Fatih Erdin (born February 1, 1994) is a Turkish freestyle wrestler competing in the 86 kg division. He is a member of Ankara İlbank. He qualified for the final match of 2018 World Wrestling Championships which was held in Budapest, Hungary on 20 and 21 October 2018 and won the silver medal.

== Career ==
Fatih Erdin participated in the 2018 Ivan Yargyin Grand-Prix competition, where he successfully obtained a silver medal. He defeated Zaur Beradze, Almas Zhunis and Vladislav Valiev to reach the finals, where he lost to the American champion David Taylor.

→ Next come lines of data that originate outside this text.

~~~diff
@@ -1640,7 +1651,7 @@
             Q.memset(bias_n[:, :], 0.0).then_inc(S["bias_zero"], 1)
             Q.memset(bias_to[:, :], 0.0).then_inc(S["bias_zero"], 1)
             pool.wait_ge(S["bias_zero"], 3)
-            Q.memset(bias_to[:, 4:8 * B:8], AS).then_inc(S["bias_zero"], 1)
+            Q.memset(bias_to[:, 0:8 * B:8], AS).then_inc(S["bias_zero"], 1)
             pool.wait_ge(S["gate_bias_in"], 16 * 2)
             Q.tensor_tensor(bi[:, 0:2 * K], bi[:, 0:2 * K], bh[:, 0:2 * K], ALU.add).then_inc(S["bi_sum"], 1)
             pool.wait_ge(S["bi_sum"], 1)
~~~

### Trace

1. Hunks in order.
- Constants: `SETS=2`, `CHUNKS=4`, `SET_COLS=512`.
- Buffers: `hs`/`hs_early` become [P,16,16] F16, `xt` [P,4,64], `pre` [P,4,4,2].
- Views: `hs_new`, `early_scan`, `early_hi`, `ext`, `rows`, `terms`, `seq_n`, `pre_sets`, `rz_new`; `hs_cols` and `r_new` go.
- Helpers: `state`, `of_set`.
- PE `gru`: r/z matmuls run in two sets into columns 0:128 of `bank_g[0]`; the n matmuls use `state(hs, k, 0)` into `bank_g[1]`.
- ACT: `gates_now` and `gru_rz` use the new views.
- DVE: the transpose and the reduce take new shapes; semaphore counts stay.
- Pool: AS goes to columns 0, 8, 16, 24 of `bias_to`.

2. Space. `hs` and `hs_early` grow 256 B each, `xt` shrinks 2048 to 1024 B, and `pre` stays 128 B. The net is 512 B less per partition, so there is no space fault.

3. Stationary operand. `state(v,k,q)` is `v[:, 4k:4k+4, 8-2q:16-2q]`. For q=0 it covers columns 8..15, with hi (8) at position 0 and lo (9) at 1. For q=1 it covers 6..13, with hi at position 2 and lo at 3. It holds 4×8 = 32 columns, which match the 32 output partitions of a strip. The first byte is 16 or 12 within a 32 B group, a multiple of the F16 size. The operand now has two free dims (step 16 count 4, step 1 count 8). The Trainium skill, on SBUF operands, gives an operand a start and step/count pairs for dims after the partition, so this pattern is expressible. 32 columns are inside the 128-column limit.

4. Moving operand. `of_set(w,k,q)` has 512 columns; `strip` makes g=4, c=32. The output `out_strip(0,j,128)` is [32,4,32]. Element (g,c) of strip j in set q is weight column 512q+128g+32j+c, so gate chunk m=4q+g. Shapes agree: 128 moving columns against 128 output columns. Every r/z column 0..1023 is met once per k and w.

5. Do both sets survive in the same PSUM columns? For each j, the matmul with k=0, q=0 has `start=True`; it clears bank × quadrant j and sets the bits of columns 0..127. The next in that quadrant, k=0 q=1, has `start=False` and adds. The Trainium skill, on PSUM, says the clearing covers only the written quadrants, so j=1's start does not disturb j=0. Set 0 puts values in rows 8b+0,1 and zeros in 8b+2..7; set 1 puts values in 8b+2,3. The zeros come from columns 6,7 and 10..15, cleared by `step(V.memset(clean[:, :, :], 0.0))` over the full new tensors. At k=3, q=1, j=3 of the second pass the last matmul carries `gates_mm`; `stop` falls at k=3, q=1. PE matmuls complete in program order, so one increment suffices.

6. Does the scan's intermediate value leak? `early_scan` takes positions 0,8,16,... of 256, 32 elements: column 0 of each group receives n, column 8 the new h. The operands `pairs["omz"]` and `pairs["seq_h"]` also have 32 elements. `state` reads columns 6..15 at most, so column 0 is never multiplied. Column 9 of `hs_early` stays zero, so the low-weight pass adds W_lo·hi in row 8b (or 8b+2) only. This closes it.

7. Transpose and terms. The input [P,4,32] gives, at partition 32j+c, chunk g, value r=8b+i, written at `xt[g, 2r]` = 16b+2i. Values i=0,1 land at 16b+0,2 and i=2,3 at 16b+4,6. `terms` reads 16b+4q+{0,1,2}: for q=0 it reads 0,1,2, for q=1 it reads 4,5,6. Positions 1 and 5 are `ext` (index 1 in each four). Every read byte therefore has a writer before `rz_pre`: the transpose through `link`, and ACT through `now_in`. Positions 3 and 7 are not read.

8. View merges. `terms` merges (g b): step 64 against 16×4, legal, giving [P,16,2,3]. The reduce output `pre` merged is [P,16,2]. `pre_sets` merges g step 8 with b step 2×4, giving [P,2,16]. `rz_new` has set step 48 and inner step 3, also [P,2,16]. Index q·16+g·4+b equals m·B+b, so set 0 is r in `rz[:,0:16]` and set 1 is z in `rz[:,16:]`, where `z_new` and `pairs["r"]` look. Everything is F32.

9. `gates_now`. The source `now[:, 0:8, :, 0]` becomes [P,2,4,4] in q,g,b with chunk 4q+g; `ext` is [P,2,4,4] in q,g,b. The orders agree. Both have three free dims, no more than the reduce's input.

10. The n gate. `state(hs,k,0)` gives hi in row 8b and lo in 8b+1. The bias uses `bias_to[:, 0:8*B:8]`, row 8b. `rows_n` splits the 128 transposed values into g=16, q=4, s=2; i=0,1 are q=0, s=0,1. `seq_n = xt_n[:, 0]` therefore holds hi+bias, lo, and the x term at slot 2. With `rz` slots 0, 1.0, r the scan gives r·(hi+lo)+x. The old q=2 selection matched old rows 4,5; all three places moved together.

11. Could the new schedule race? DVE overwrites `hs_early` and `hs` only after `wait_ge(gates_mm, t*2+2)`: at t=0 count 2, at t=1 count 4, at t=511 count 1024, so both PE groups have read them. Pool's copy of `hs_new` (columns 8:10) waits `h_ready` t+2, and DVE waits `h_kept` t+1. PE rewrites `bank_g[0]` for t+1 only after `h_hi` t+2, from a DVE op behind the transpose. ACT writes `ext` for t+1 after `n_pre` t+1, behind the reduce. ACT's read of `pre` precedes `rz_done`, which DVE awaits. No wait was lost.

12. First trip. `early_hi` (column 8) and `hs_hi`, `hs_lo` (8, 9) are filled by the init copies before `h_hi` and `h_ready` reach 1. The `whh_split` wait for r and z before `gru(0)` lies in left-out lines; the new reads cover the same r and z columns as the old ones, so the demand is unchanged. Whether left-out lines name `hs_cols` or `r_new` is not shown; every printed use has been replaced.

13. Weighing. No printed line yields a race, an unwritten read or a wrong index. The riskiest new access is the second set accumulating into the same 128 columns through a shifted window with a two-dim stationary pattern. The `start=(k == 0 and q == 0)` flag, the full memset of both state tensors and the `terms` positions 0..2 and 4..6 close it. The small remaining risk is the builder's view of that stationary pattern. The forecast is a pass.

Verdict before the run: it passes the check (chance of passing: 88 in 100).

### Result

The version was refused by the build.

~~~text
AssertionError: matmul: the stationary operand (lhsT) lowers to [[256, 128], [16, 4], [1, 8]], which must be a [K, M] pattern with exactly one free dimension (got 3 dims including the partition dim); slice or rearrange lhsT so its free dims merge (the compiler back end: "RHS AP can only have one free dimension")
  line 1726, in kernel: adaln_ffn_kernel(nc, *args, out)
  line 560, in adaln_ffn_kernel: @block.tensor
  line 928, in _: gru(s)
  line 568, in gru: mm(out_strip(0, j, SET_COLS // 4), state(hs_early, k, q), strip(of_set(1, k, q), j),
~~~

Fatih Erdin also won a silver medal in the 2014 Dmitri Korkin Tournament in Russia, a gold medal in the 2011 Poland Cadets European Championship, a silver medal in 2019 Ivan Yargyin Grand-Prix, a gold medal in G. Kartozia & V. Balavadze Price in Georgia, a bronze medal in the 2018 Alexander Medved Prizes and a bronze medal in the 2018 Yaşar Doğu.

He won the silver medal in the 86 kg event at the 2022 Mediterranean Games held in Oran, Algeria, losing to Myles Amine from San Marino. He advanced to the finals by defeating Choiras Charalambos from Cyprus in the quarter finales and Osman Hajdari from Albania in the semi finals with a score of 10-0.

He competed in the 86 kg event at the 2022 World Wrestling Championships held in Belgrade, Serbia.